Original topic: 5.1.4升级到6.1.7之后 性能抖动比较严重
[TiDB Usage Environment] Production Environment / Testing / Poc
[TiDB Version]
[Reproduction Path] Frequent jitter after upgrading TiDB from 5.1.4 to 6.1.7
[Encountered Problem: Problem Phenomenon and Impact]
Frequent jitter after upgrading TiDB from 5.1.4 to 6.1.7
Checking the corresponding monitoring found that the propose wait duration per server on a certain node is very severe
Checking the corresponding TiKV logs found that the time consumption is mainly concentrated on write_raft
Since TiDB 5.4, it supports using Raft Engine as the TiKV log storage engine. After our upgrade, we are currently using raft-engine by default. It is uncertain whether there is any adjustment needed in this area.
Note: From the IO-related situation of the node, the machine is not the bottleneck. IO, CPU, and other resources are relatively idle.
What was the propose wait duration before the upgrade?
Normally, there shouldn’t be any parameters that need adjusting. It should still be an issue with your environment.
wf Regarding the issue of cluster read/write slowdown, you can refer to the following articles for troubleshooting ideas. For complex problems, you may need to confirm each link one by one. Let’s first try to find the cause of the problem and then address it specifically.
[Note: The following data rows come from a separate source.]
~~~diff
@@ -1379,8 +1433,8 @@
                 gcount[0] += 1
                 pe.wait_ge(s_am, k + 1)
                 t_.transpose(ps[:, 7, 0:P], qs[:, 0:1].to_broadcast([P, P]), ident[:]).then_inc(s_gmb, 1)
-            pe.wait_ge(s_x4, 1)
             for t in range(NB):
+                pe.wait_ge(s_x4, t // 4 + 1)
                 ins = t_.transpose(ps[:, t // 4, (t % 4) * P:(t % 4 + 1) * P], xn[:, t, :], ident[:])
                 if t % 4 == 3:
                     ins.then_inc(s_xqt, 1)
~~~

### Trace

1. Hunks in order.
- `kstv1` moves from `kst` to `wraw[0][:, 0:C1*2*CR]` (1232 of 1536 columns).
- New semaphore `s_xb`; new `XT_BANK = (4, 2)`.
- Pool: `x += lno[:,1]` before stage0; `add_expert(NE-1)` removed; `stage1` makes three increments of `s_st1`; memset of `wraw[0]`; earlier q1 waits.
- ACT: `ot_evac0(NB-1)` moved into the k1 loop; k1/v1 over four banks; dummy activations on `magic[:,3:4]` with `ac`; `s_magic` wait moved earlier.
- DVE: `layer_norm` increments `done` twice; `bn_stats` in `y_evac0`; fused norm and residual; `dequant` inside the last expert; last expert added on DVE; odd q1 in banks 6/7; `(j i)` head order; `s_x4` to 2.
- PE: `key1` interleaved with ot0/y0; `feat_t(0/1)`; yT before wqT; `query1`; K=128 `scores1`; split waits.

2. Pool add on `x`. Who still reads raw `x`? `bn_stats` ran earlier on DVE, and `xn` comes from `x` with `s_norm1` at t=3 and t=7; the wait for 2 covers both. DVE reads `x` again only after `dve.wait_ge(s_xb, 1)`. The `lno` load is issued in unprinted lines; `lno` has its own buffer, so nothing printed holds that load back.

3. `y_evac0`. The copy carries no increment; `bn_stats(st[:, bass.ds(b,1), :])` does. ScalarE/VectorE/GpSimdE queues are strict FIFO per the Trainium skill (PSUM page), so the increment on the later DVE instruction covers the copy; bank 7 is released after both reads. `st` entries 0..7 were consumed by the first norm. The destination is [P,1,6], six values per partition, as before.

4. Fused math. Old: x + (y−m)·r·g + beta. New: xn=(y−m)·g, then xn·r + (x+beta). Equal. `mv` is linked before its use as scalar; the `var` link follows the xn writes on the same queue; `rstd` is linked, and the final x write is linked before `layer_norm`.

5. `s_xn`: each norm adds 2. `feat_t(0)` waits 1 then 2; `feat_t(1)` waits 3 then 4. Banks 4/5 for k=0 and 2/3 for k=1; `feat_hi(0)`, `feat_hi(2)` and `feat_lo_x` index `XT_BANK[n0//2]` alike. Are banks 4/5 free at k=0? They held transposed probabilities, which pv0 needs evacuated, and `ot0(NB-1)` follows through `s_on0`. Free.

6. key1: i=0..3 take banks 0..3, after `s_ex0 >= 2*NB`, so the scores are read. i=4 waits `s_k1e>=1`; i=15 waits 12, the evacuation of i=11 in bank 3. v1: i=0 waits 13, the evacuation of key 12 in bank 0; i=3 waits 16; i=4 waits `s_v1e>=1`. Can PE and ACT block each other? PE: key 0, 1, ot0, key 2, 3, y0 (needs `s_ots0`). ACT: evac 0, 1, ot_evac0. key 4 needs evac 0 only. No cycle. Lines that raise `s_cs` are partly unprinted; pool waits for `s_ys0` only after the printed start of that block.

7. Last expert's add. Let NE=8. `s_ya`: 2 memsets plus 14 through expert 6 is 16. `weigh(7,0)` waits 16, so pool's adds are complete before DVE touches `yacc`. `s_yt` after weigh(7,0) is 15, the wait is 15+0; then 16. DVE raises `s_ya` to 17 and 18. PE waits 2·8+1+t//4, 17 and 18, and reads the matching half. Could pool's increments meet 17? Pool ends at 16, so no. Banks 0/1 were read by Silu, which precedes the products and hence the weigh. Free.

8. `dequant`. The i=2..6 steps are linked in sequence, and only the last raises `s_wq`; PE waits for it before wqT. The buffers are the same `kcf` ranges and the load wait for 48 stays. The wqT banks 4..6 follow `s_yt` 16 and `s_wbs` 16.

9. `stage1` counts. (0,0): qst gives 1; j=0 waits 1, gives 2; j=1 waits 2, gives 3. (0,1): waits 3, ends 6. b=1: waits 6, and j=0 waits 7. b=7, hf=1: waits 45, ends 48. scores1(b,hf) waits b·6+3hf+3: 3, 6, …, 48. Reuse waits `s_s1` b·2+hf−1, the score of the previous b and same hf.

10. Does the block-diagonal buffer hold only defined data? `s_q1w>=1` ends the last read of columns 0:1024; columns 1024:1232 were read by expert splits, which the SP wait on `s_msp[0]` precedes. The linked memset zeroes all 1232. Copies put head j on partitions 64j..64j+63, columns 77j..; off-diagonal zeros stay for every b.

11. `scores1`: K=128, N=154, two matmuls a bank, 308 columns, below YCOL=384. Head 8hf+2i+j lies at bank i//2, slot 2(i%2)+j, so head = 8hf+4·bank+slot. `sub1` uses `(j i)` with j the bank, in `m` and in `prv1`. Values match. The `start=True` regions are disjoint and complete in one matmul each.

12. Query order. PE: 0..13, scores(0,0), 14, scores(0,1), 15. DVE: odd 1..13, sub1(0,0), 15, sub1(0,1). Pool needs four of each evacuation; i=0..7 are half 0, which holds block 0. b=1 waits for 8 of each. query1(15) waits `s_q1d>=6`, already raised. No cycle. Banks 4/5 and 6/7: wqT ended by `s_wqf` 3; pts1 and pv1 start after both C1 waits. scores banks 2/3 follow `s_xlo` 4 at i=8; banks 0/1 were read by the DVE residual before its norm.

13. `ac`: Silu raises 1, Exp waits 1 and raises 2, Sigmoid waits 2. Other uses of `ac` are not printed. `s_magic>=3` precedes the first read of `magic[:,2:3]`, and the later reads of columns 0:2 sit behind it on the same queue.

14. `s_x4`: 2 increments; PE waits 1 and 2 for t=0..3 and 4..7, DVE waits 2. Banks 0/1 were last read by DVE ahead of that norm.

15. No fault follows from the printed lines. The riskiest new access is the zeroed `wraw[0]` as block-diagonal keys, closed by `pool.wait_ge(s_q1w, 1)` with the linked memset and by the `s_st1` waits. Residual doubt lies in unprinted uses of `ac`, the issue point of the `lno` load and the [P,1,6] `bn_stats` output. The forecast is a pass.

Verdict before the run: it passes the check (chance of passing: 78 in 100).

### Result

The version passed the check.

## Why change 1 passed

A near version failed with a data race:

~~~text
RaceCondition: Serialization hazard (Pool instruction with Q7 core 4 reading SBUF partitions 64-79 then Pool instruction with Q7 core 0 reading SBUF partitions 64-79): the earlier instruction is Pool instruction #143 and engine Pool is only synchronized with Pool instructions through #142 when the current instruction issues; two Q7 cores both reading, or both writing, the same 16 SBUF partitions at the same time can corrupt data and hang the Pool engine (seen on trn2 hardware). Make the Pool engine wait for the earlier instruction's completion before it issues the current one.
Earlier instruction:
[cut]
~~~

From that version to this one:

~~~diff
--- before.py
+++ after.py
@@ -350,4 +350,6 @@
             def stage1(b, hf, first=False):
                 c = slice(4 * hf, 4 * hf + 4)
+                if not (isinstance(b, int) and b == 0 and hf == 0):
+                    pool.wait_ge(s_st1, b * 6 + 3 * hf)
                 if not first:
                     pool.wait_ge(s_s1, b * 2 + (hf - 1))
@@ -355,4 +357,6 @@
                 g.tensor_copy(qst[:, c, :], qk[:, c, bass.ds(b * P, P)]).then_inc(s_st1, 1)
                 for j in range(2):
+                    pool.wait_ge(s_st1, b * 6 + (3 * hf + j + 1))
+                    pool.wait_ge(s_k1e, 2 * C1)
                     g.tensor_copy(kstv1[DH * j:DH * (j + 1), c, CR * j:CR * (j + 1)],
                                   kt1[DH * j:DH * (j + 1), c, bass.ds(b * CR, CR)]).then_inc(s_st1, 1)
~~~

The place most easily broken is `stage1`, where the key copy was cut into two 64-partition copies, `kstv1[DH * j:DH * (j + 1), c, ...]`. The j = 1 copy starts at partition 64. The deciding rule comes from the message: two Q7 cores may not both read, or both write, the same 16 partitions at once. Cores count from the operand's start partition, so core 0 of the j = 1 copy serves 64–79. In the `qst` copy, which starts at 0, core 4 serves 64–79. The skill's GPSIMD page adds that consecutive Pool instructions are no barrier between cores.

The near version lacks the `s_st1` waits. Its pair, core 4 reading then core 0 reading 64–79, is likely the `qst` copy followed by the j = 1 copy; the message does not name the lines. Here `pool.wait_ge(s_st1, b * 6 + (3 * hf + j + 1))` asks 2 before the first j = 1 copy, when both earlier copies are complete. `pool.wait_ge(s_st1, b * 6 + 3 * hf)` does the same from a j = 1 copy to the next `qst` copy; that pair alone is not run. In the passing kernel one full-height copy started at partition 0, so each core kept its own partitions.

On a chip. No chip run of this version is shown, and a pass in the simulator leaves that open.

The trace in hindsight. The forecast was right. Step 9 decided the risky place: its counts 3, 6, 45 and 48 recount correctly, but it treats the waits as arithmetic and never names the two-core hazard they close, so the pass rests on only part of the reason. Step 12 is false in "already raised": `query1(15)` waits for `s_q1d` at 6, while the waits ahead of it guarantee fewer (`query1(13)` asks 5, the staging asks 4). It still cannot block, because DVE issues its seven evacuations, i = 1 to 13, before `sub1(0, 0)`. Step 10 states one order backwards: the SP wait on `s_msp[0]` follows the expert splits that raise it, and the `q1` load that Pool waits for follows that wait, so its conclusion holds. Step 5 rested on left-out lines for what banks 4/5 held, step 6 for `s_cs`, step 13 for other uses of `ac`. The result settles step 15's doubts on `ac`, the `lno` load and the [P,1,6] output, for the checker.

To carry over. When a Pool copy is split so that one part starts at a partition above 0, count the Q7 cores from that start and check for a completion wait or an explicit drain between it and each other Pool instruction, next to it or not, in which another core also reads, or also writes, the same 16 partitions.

The propose wait is relatively high, indicating that there is a performance issue in the process of converting data into raft log streams and writing them into the raft db. Focus on checking if there are any significant anomalies in the raft db of the problematic node.
Other nodes are normal, but only one node is abnormal. It might be an issue with the RocksDB on that node.
If the business is urgent and the impact is significant, you might consider scaling down this node first and, if possible, scaling up other nodes. See if this resolves the issue; the root cause can be analyzed and confirmed later.
I feel like 6 is a bit slow. Upgrade to 7.5 for a pleasant surprise.
No, other nodes also experience jitter, not just one node. It’s just that when troubleshooting, I happened to take a screenshot of a problematic node.
There are quite a few problematic nodes, and different nodes might have this issue at different times.
Before the upgrade, the propose wait duration had minor fluctuations, but it wasn’t as significant as the fluctuations after the upgrade.
Well, the current monitoring and logs all point to the raft log writing process. Let’s focus on analyzing the raft writing situation first.
Yes, because the raft engine is enabled by default after the upgrade, it will not write to raftdb anymore. We still suspect that the raft engine’s writing is causing the jitter. Let’s try shutting it down and restarting to see.
Hmm, try disabling the Raft engine and reverting to the default method to see if there’s any improvement.
Check the version of analyze.
It seems that there is a collection operation during writing…
Check if other metrics on this panel are normal.
Upgraded, the value is 1.
The fluctuation of this metric is quite severe.
Try switching to 2 and observe more.
commit log, append log, network latency, and jitter— which of these experience jitter?
Adjusted, but still jittering. From the log analysis, it seems that the bottleneck is not here.
I just noticed that the jitter is quite severe when writing Raft, but the delay for other append log operations is still acceptable.